LONDON (Reuters) - Britain’s deadline to leave the EU at the end of October is the worst possible timing for the country’s retail sector as it coincides with the start of the peak trading period, online electricals group AO World warned on Tuesday.
AO, which sells washing machines, fridges, cookers and televisions as well as mobile phones, reported a smaller annual loss, helped by a jump in UK earnings, but saw its shares drop more than 9% after it said its losses in Europe deepened.
Retailers in Britain are braced for disruptions when the country leaves the EU, which analysts say could cause supply problems and knock already fragile consumer confidence.
“In terms of the impact around Christmas and Black Friday (Nov. 29) then from a retail point of view to have such a major consumer impacting decision at that time is about as far from ideal as anybody could possibly write,” AO World founder and Chief Executive John Roberts told reporters on Tuesday.
“But then the whole Brexit process has been, so frankly we’ll just get on and deal with it.”
Britain had been due to leave the European Union on March 29, but Prime Minister Theresa May was unable to get her divorce deal ratified by parliament, which rejected the so-called Withdrawal Agreement three times, and the date is now set for Oct. 31.
AO invested 15 million pounds in extra stock ahead of the original Brexit date.
“As we roll forward we will inevitably repeat that process, we will have learned a lot of lessons through doing it the first time round,” said Roberts, who returned to the firm as CEO in January.

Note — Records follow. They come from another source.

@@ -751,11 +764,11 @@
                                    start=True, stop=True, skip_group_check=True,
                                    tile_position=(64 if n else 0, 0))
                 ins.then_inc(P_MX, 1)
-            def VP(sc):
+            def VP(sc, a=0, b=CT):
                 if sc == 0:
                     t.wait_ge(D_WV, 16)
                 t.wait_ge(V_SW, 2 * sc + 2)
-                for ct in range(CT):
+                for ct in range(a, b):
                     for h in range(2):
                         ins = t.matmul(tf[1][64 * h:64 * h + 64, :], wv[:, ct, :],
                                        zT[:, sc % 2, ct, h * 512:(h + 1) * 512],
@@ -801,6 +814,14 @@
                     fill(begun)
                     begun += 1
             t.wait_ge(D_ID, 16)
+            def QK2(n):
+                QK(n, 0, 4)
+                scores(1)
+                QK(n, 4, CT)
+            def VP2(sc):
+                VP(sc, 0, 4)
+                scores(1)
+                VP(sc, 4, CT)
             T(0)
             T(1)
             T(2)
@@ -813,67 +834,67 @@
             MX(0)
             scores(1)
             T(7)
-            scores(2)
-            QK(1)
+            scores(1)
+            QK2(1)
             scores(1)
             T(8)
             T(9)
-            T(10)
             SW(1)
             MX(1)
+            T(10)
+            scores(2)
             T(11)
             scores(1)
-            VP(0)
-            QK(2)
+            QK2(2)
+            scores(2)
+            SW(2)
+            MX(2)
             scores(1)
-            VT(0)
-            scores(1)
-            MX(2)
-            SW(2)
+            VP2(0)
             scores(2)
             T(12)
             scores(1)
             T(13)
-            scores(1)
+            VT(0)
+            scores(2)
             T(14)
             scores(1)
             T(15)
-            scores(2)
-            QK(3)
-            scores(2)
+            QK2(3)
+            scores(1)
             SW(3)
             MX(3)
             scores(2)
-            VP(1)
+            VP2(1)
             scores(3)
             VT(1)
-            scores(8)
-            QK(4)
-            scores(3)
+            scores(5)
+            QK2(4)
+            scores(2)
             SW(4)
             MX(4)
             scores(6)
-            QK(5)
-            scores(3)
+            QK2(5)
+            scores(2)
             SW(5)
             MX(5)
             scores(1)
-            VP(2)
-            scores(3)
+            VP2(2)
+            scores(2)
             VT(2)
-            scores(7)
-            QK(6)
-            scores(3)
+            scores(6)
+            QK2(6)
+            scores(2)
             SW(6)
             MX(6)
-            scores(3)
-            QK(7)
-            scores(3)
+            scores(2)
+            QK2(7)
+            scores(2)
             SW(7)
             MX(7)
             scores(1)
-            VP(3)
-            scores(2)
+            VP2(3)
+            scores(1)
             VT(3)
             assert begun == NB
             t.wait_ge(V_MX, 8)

The retailer said its core earnings in the UK improved 21% in the year ended March 31 to 27.4 million pounds. But its annual losses in Europe increased to 31.3 million euros, reflecting less progress than expected on product margins and cost pressures from having to re-configure driver scheduling arrangements in Germany.
The group said it was working to address these issues and also flagged a risk to supplier credit insurance that it is trying to offset.
Its shares were down 9.3% at 0935 GMT, extending year-on-year losses to 35% and valuing the business at 470 million pounds.
AO, which trades in Britain, Germany and the Netherlands, made an adjusted loss before interest, tax, depreciation and amortisation of 400,000 pounds for the year to March 31 - in line with guidance issued in April and smaller than a loss of 3.4 million pounds in 2017-18.
Its revenue rose 13.3% to 902.5 million pounds despite weak consumer confidence.
Roberts said AO’s new financial year had started well.
Still, an industry survey on Tuesday showed British shoppers cut back on their spending last month by the most in more than 20 years, raising questions about how long consumers can keep on cushioning the economy from the impact of Brexit.
Analysts at Jefferies cut their adjusted EBITDA forecast for AO for 2019-20 from 13.1 million pounds to 7.3 million pounds.